Exercise prompt » Copies of all lines that contain "seed" are needed; take them from the data below.

Data listing »
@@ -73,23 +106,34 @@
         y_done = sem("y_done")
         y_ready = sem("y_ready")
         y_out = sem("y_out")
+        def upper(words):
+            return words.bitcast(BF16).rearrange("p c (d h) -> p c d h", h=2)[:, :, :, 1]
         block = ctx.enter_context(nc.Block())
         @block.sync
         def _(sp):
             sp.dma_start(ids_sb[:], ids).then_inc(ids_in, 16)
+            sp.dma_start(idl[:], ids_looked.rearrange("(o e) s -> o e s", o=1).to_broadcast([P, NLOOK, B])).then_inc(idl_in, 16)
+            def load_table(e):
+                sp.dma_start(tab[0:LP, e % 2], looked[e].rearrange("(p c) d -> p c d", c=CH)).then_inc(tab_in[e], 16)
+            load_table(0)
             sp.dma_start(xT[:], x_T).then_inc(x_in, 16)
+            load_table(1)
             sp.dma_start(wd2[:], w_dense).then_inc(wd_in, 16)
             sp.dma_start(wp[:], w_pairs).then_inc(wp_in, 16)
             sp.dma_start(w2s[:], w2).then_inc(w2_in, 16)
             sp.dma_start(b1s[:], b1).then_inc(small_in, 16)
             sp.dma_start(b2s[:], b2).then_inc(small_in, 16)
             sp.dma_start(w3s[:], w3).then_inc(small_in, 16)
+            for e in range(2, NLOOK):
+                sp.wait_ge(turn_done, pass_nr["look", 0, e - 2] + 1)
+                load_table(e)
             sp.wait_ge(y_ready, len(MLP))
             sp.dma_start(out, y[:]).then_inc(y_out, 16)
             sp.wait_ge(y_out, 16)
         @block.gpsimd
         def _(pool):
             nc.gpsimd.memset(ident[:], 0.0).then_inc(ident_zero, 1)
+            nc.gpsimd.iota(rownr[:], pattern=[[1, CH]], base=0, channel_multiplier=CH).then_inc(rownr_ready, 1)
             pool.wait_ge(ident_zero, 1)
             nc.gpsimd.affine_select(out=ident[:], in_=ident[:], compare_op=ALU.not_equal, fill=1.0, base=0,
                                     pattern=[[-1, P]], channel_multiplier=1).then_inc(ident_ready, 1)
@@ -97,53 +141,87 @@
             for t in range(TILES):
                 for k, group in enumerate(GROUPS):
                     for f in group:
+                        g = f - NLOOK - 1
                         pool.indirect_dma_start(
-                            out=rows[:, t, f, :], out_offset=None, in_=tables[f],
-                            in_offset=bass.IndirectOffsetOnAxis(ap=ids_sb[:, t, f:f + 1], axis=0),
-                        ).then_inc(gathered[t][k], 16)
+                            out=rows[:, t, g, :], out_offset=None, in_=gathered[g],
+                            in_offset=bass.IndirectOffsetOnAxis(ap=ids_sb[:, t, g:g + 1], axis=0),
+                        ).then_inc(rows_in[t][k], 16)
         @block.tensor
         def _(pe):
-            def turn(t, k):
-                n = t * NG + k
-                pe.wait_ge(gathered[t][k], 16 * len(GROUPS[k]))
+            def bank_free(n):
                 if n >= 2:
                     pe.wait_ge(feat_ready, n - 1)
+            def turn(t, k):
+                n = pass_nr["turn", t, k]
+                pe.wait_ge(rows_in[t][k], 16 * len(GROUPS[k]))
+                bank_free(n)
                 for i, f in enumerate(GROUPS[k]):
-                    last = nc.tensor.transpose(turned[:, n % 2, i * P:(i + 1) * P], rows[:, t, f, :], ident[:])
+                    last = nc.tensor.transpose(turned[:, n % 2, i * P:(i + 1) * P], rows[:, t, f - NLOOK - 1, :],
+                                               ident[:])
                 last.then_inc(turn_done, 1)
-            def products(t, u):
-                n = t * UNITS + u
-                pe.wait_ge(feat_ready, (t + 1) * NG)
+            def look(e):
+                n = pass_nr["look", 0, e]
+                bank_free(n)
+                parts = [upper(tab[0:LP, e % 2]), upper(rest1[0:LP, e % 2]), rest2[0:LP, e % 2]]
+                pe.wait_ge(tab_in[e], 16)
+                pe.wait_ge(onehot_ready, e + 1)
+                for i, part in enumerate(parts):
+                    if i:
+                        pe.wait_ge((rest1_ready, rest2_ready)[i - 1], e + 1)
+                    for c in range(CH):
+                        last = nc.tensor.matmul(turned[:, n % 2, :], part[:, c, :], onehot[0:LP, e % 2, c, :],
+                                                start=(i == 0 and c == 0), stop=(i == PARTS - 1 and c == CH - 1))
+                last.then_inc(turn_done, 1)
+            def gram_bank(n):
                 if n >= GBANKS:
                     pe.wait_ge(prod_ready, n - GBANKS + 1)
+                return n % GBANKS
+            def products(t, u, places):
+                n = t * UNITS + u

---

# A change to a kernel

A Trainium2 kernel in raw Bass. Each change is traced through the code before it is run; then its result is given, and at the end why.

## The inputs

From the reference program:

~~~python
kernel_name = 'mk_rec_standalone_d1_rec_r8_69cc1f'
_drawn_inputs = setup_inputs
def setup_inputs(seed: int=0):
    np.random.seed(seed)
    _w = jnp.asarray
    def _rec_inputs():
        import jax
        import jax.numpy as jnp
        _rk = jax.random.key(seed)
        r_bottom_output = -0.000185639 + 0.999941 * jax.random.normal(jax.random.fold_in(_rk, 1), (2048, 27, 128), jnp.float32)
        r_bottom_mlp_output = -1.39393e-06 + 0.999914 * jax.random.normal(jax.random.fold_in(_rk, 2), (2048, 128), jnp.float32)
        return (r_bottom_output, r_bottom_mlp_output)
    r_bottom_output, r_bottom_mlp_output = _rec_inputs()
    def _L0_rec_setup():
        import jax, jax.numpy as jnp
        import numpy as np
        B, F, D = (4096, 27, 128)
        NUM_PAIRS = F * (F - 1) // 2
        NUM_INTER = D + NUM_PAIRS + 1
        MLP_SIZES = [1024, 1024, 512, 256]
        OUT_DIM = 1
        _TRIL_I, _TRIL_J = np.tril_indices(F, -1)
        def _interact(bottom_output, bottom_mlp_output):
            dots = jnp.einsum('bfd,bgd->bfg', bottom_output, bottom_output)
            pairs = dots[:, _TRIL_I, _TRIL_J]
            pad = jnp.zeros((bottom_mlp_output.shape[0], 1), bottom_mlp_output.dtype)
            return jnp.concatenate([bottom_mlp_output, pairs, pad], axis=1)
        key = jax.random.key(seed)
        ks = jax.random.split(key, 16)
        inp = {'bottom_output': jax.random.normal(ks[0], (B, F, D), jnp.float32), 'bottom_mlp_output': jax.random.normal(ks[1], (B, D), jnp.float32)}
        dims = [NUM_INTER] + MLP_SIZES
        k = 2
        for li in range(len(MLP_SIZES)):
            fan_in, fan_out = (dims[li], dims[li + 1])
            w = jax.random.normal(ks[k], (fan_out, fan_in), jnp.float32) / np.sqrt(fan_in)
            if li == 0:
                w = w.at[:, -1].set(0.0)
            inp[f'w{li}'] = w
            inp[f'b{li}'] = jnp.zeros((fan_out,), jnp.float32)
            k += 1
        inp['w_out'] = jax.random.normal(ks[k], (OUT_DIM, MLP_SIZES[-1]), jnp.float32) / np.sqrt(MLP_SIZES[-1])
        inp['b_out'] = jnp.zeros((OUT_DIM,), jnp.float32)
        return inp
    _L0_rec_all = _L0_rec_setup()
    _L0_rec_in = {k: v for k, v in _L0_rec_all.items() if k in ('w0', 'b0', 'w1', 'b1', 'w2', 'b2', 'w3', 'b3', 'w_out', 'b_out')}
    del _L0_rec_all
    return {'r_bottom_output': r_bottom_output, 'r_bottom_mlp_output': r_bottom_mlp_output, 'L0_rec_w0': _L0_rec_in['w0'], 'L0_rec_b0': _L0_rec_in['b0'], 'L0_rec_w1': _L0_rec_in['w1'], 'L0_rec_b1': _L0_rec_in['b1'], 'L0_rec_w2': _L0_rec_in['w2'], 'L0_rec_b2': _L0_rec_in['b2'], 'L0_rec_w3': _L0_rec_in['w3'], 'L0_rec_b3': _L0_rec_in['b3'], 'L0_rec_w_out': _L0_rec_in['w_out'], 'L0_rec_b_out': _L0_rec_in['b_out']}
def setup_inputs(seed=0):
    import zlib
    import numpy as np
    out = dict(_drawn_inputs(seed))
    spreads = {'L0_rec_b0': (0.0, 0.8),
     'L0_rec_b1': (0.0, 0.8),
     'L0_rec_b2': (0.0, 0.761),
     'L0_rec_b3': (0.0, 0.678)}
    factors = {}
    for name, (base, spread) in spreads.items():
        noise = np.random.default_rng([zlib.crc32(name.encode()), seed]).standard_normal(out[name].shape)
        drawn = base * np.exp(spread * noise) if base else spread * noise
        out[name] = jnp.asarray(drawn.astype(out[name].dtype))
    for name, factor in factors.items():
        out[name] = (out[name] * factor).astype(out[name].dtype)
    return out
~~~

Solution »
def setup_inputs(seed: int=0):
    np.random.seed(seed)
        _rk = jax.random.key(seed)
        key = jax.random.key(seed)
def setup_inputs(seed=0):
    out = dict(_drawn_inputs(seed))
        noise = np.random.default_rng([zlib.crc32(name.encode()), seed]).standard_normal(out[name].shape)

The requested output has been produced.